:: Your objective ::
Give back exactly the lines from the start of the listing to the line containing "L0_attn_C: float32 [256, 256]", inclusive, and nothing beyond them.

:: Information ::
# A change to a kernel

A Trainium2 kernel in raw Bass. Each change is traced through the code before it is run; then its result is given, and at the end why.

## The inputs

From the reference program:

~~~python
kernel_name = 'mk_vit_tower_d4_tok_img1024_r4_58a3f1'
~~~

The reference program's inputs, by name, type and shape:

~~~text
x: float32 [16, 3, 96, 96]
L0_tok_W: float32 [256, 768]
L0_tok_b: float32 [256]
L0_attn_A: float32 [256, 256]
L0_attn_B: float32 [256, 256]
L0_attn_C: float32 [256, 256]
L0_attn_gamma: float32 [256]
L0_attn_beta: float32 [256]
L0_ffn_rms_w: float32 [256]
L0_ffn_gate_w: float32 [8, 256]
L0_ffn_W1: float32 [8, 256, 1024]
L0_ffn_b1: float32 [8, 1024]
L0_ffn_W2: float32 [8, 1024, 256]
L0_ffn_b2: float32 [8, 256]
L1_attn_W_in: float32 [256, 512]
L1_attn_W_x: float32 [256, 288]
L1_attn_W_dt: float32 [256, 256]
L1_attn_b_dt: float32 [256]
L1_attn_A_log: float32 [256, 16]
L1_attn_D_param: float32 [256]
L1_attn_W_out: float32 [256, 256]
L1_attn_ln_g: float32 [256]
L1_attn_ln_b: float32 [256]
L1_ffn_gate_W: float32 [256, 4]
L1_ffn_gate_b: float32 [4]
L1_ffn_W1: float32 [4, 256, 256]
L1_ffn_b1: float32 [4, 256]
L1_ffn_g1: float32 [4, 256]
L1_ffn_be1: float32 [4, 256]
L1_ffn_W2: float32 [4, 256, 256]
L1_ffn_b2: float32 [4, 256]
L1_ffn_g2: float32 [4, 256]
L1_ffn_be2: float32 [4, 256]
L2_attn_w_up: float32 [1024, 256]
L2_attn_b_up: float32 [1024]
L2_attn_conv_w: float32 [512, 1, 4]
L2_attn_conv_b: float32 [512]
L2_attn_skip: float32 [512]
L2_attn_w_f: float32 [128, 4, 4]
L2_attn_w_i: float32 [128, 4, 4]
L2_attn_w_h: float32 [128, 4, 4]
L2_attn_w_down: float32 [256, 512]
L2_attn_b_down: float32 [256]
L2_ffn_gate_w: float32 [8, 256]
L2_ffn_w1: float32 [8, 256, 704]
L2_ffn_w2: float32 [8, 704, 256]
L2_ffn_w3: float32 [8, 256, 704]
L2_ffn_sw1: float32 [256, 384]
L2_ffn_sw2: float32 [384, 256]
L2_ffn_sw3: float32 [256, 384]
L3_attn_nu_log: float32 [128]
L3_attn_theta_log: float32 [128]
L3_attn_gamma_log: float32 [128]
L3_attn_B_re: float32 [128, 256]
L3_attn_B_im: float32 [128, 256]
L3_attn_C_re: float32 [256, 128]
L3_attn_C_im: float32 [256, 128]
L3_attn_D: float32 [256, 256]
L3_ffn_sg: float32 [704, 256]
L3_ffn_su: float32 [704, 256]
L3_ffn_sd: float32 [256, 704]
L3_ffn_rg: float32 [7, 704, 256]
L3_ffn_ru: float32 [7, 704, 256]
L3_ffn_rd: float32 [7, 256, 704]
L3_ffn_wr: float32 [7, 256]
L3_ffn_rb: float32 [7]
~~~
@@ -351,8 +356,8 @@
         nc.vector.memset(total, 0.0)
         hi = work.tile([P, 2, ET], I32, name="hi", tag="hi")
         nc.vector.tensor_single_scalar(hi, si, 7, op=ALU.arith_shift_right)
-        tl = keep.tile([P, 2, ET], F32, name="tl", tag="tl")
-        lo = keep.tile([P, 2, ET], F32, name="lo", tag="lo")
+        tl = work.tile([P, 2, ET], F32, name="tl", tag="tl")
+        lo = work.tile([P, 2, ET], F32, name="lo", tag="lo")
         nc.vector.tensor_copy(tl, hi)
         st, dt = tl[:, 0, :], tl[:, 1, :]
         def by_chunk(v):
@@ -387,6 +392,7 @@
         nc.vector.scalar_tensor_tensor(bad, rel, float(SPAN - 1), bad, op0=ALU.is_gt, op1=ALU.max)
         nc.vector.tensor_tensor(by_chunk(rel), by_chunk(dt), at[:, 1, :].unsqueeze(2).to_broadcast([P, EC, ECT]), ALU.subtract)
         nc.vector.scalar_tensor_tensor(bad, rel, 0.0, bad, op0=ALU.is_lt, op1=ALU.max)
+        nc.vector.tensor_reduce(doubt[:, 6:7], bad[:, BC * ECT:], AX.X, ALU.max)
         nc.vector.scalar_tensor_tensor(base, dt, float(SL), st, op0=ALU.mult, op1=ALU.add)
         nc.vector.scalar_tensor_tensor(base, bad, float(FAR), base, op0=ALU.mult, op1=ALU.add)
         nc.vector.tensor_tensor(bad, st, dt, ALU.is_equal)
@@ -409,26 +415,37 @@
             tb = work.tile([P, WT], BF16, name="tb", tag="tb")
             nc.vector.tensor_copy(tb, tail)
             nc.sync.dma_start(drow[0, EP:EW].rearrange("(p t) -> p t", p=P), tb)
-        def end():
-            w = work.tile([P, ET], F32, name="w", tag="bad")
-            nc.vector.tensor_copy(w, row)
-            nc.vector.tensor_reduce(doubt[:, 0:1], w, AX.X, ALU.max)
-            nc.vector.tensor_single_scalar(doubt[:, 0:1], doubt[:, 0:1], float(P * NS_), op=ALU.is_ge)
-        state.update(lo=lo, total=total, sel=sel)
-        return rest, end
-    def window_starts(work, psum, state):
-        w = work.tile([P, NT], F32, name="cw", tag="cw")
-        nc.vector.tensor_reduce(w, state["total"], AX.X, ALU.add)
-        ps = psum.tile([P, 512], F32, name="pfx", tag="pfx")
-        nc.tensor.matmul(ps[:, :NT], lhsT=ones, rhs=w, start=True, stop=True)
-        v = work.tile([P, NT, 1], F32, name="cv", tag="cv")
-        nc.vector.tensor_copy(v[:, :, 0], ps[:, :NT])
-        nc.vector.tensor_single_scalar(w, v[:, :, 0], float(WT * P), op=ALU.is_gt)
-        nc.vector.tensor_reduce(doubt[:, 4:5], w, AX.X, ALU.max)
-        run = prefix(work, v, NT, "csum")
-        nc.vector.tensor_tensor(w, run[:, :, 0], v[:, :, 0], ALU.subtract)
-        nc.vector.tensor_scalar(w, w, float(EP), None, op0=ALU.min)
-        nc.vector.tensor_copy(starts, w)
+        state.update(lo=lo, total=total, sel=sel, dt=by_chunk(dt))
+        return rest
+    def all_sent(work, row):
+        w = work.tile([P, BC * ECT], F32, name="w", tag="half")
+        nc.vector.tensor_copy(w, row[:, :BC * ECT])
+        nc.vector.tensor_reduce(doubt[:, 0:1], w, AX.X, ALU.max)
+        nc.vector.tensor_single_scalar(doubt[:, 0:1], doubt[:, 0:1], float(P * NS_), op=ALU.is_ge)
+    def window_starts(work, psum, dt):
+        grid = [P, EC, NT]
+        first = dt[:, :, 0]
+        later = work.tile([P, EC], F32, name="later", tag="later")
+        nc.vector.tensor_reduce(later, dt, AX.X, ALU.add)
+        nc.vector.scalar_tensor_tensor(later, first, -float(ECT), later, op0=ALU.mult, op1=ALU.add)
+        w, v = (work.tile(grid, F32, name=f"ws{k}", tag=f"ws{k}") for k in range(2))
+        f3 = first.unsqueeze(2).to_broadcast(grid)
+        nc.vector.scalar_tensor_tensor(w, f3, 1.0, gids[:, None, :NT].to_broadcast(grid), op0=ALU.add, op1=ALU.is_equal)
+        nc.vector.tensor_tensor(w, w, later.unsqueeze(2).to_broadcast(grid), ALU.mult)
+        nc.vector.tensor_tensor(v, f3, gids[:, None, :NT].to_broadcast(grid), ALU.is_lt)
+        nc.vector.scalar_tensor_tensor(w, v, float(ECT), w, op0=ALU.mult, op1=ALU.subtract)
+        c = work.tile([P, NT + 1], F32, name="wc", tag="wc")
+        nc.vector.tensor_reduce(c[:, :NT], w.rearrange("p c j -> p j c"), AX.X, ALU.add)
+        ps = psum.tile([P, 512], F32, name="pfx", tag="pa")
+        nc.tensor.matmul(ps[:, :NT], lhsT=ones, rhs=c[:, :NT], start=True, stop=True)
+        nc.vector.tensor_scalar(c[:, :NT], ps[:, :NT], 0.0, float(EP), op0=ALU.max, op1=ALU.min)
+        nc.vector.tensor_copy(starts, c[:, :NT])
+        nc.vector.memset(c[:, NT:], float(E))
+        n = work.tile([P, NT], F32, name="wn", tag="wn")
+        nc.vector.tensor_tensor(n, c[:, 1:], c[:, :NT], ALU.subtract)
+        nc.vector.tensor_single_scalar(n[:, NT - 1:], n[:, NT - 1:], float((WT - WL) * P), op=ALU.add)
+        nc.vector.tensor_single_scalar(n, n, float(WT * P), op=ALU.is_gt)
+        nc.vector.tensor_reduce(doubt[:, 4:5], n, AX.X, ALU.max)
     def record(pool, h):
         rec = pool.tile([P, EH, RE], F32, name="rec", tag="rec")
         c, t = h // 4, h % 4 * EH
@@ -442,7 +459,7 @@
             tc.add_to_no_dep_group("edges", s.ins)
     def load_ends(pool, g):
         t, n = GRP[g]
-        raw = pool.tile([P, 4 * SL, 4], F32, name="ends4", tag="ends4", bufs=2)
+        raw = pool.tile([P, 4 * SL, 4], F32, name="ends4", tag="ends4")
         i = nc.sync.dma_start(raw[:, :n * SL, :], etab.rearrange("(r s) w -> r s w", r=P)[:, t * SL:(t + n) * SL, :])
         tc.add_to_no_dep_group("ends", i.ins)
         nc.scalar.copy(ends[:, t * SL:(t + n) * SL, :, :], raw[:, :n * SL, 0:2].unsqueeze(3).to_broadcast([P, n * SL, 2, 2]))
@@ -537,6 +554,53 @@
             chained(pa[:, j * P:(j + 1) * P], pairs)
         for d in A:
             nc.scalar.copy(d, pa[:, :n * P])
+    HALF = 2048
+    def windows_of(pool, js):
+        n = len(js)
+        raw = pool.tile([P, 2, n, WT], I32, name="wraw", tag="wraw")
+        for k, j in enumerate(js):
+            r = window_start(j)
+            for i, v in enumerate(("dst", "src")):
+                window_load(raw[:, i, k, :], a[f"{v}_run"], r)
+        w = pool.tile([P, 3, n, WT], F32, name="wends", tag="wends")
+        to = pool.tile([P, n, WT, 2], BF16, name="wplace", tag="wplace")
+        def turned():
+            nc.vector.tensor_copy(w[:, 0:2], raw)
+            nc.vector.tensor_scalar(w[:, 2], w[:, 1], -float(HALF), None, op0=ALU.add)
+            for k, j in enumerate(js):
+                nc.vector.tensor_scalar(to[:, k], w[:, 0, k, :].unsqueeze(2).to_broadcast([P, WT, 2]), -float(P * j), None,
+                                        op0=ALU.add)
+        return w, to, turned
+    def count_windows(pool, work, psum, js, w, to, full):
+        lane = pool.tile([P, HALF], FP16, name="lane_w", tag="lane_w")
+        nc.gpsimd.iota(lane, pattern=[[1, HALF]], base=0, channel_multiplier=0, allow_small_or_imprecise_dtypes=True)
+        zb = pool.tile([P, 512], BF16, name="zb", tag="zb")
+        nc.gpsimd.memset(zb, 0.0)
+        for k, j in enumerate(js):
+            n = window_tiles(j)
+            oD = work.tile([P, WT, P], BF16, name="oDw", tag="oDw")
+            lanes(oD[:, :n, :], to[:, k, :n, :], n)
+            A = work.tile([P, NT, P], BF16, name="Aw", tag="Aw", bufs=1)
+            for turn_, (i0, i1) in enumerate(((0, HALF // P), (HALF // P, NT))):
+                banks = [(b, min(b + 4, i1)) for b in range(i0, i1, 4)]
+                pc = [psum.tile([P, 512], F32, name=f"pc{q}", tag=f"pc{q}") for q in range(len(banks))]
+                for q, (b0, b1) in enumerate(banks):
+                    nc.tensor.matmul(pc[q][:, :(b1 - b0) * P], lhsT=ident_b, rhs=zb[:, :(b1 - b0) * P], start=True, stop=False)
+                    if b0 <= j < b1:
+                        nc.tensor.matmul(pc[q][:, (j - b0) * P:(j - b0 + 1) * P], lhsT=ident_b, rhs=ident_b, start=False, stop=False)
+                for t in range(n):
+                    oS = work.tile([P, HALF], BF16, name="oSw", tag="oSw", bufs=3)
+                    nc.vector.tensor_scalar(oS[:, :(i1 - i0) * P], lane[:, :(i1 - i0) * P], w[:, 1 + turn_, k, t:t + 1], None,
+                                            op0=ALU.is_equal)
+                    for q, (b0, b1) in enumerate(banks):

:: Output below ::
# A change to a kernel

A Trainium2 kernel in raw Bass. Each change is traced through the code before it is run; then its result is given, and at the end why.

## The inputs

From the reference program:

~~~python
kernel_name = 'mk_vit_tower_d4_tok_img1024_r4_58a3f1'
~~~

The reference program's inputs, by name, type and shape:

~~~text
x: float32 [16, 3, 96, 96]
L0_tok_W: float32 [256, 768]
L0_tok_b: float32 [256]
L0_attn_A: float32 [256, 256]
L0_attn_B: float32 [256, 256]
L0_attn_C: float32 [256, 256]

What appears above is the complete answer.